The empirical probability, relative frequency, or experimental probability of an event is the ratio of the number of outcomes in which a specified event occurs to the total number of trials, not in a theoretical sample space but in an actual experiment. In a more general sense, empirical probability estimates probabilities from experience and observation.
Given an event A in a sample space, the relative frequency of A is the ratio m/n, m being the number of outcomes in which the event A occurs, and n being the total number of outcomes of the experiment.
In statistical terms, the empirical probability is an estimate or estimator of a probability. In simple cases, where the result of a trial only determines whether or not the specified event has occurred, modelling using a binomial distribution might be appropriate and then the empirical estimate is the maximum likelihood estimate. It is the Bayesian estimate for the same case if certain assumptions are made for the prior distribution of the probability. If a trial yields more information, the empirical probability can be improved on by adopting further assumptions in the form of a statistical model: if such a model is fitted, it can be used to derive an estimate of the probability of the specified event.

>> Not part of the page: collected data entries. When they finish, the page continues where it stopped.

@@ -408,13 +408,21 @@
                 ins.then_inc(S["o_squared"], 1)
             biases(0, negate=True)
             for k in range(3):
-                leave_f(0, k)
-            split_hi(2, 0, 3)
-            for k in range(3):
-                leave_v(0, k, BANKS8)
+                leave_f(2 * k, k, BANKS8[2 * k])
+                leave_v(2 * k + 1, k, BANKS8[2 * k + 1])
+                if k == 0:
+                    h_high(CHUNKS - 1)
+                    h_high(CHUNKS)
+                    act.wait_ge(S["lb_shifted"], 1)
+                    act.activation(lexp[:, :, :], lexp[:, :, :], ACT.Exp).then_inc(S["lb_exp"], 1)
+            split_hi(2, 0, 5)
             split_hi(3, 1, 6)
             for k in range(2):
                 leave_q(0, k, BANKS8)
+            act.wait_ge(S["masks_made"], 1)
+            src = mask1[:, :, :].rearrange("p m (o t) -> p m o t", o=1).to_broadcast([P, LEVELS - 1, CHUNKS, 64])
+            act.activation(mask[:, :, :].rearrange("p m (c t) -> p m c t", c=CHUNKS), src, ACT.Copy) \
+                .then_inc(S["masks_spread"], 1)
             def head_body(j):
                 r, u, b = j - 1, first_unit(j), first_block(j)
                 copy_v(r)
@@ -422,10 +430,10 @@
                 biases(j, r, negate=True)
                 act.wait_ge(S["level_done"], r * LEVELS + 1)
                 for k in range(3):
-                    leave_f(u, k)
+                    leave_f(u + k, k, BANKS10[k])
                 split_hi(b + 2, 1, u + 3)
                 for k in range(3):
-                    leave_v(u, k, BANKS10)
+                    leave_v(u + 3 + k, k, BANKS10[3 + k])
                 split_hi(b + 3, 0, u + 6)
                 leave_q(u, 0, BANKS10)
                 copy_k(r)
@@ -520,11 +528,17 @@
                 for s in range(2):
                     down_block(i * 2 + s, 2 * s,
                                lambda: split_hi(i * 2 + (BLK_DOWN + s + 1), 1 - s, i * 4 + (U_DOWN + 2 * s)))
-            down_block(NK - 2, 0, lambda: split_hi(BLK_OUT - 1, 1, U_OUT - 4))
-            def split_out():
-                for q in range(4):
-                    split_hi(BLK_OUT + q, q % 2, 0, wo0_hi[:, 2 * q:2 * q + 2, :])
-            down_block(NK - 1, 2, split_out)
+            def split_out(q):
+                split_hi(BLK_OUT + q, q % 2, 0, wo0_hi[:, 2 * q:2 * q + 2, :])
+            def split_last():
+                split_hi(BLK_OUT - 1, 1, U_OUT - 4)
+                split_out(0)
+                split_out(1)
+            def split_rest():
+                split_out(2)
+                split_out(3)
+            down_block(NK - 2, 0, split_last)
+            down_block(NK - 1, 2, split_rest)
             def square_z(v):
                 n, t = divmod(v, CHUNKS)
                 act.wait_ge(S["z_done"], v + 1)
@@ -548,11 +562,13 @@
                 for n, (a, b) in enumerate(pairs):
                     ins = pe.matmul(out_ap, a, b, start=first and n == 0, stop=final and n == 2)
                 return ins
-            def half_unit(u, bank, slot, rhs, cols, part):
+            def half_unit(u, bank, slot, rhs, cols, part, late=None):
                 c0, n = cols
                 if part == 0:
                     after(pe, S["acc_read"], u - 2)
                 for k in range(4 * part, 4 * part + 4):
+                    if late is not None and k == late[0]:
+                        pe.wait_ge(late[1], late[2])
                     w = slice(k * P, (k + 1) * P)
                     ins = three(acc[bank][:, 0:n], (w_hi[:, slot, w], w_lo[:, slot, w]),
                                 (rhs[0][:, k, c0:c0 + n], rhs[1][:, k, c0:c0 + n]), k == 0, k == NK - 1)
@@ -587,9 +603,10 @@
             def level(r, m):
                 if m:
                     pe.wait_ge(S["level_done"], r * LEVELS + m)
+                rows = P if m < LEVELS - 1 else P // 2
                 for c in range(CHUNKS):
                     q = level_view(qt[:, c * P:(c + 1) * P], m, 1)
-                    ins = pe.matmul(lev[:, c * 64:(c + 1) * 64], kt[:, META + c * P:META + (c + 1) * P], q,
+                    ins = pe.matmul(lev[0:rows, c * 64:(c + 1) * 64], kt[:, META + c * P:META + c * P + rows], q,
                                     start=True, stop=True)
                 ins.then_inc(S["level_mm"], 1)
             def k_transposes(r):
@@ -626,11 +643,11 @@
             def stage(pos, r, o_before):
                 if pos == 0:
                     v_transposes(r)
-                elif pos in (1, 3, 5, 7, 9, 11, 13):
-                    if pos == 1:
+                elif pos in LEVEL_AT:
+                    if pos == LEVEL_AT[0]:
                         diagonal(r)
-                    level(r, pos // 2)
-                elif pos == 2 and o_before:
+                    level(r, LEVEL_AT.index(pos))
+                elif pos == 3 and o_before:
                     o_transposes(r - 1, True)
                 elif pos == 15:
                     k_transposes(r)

An advantage of estimating probabilities using empirical probabilities is that this procedure is relatively free of assumptions.
For example, consider estimating the probability among a population of men that they satisfy two conditions:
A direct estimate could be found by counting the number of men who satisfy both conditions to give the empirical probability of the combined condition. An alternative estimate could be found by multiplying the proportion of men who are over 6 feet in height with the proportion of men who prefer strawberry jam to raspberry jam, but this estimate relies on the assumption that the two conditions are statistically independent.
A disadvantage in using empirical probabilities arises in estimating probabilities which are either very close to zero, or very close to one. In these cases very large sample sizes would be needed in order to estimate such probabilities to a good standard of relative accuracy. Here statistical models can help, depending on the context, and in general one can hope that such models would provide improvements in accuracy compared to empirical probabilities, provided that the assumptions involved actually do hold.